The observation of a significant difference between active drug and placebo in reducing depressed mood (but not HDRS-17-sum) as early as after 1 week is in line with previous data regarding another SSRI, fluvoxamine,30 but contrasts to the common view that SSRIs require 2 weeks or more to exert any antidepressant effect.31 Although the symptom reduction observed after 1 week is small, and of questionable clinical relevance, it is of considerable theoretical interest as it casts doubt on the assumption that a likely mechanism of action of the SSRIs is one that requires prolonged administration, such as, for example, the formation of new nerve cells.31 Instead, our data suggest the antidepressant effect to be the result of a process that, although gradual and sluggish, is manifested already within the first week of treatment, a view gaining support also by studies addressing the influence of SSRIs on emotional processing.32 In this context, it should be noted that there are, in fact, a number of previous studies suggesting SSRIs to outperform placebo within a week also with respect to reducing HDRS-17-sum.33, 34

This study has certain limitations.
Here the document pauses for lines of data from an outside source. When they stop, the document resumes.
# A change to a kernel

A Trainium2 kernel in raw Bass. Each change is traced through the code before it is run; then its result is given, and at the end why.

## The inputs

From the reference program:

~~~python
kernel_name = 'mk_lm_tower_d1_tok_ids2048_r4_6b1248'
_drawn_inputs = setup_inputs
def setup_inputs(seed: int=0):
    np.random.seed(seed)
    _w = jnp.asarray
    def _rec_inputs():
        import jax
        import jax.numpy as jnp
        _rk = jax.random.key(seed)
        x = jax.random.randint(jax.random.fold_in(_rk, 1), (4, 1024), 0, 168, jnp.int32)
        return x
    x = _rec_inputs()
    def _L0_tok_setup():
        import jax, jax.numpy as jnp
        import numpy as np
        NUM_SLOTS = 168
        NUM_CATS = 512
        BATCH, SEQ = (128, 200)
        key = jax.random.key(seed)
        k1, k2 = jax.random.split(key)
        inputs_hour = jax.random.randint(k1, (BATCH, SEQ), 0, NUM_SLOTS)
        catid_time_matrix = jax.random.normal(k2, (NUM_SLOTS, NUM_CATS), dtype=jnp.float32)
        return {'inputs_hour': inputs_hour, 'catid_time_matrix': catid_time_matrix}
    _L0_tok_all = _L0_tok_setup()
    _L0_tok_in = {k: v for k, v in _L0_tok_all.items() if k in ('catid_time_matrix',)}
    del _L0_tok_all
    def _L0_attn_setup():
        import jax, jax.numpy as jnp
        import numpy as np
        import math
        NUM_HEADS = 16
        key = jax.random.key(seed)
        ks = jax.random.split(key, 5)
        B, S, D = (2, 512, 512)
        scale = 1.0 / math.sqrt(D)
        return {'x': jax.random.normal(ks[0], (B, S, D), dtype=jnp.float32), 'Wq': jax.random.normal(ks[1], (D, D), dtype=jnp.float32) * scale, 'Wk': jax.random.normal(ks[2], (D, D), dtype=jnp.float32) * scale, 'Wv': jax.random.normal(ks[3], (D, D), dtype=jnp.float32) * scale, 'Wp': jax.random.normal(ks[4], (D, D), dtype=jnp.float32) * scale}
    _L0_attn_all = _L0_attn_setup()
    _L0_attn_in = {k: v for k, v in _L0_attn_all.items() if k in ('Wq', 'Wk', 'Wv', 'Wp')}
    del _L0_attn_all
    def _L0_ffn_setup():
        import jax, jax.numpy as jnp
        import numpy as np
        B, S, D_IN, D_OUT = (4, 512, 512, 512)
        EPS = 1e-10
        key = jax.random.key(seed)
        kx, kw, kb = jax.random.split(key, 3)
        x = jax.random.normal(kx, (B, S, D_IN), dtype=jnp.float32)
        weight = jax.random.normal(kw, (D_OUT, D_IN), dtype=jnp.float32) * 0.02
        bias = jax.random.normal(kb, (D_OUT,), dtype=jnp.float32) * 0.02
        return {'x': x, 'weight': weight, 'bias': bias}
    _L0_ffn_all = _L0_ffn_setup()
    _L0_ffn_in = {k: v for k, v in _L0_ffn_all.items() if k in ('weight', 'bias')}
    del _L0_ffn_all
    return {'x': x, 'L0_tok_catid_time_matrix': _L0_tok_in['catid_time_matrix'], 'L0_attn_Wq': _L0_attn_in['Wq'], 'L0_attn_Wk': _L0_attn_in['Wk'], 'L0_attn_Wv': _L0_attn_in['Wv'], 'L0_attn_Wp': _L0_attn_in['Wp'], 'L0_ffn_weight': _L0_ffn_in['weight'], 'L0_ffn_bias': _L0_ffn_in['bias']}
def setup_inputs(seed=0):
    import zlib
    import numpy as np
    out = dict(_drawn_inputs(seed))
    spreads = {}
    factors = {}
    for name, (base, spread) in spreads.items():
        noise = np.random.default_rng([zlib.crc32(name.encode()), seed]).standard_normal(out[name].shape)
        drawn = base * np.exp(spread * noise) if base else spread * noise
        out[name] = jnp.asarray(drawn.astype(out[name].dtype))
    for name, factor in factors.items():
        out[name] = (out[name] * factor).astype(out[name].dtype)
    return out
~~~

One such is that not all SSRIs were included for reasons presented above. This drawback, however, does not preclude the major conclusions of the study, that is, that the antidepressant effect of SSRIs, in contrast to what has been claimed by others, may display a dose–response relationship, and that at least some SSRIs outperform placebo already after 1 week of treatment. A second limitation is that we had no possibility to relate serum levels of the given compound with response as such analyses unfortunately are seldom included in this kind of company-sponsored trials. It should also be noted that the fixed-dose design of the included trials does not allow for any definite conclusion regarding the possible benefit of increasing the dose in a subgroup of patients who have failed to respond to a given dose. Finally, for the individual patient, the possible benefit of giving a higher dose must, needless to say, be weighed against the possible drawback of a greater side effect burden; while the aim of this study was to shed light on the possible association between dose and efficacy, our analyses do not provide any information regarding the tolerability of higher doses as compared to lower.
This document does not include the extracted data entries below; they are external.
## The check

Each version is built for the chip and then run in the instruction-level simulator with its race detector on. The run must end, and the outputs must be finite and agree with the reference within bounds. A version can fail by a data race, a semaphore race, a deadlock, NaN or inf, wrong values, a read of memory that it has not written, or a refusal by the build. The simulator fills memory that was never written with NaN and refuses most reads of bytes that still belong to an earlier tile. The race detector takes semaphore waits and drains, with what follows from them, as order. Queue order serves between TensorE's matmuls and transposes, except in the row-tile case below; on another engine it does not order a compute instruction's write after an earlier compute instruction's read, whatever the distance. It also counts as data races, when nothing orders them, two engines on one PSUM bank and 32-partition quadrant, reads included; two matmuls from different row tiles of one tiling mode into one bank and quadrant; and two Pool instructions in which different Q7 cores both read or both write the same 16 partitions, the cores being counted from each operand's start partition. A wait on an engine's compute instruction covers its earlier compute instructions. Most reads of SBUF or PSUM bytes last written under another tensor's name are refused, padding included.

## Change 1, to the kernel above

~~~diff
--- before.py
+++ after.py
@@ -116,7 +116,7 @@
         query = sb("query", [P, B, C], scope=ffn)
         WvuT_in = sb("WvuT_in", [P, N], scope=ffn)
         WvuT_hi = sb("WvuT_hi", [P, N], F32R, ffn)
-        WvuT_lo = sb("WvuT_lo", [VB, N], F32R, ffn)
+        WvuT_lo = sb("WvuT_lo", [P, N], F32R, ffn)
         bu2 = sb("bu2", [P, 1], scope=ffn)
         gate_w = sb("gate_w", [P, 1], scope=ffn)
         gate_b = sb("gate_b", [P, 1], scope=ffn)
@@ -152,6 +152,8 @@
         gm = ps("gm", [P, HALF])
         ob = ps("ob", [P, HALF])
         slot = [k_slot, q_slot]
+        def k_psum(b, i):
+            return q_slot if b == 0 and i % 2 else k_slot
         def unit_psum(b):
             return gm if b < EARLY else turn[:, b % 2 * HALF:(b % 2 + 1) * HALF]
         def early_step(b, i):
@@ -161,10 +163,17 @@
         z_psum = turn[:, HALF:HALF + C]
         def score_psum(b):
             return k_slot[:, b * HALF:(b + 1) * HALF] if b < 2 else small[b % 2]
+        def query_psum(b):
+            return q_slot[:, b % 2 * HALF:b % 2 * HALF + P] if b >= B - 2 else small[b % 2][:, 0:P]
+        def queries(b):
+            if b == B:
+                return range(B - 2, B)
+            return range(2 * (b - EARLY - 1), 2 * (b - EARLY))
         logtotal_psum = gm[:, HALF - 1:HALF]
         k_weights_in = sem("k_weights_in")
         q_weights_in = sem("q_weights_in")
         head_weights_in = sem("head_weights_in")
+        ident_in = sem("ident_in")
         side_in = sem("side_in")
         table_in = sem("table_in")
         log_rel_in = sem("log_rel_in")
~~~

To summarize, the present study permits three conclusions. First, the antidepressant effect of the SSRIs is characterized by a dose–response relationship, low doses being superior to placebo but inferior to the optimal ones; above these low doses there was however no support for the highest doses being the most effective. Second, the ES for the difference between placebo and an optimal SSRI dose is of a more respectable magnitude than has usually been attributed to the antidepressant effect of the SSRIs, hence casting doubt on the claim that these drugs are devoid of clinically relevant antidepressant properties. Third, a small but significant superiority of SSRIs over placebo in reducing depressed mood is observed already after 1 week of treatment.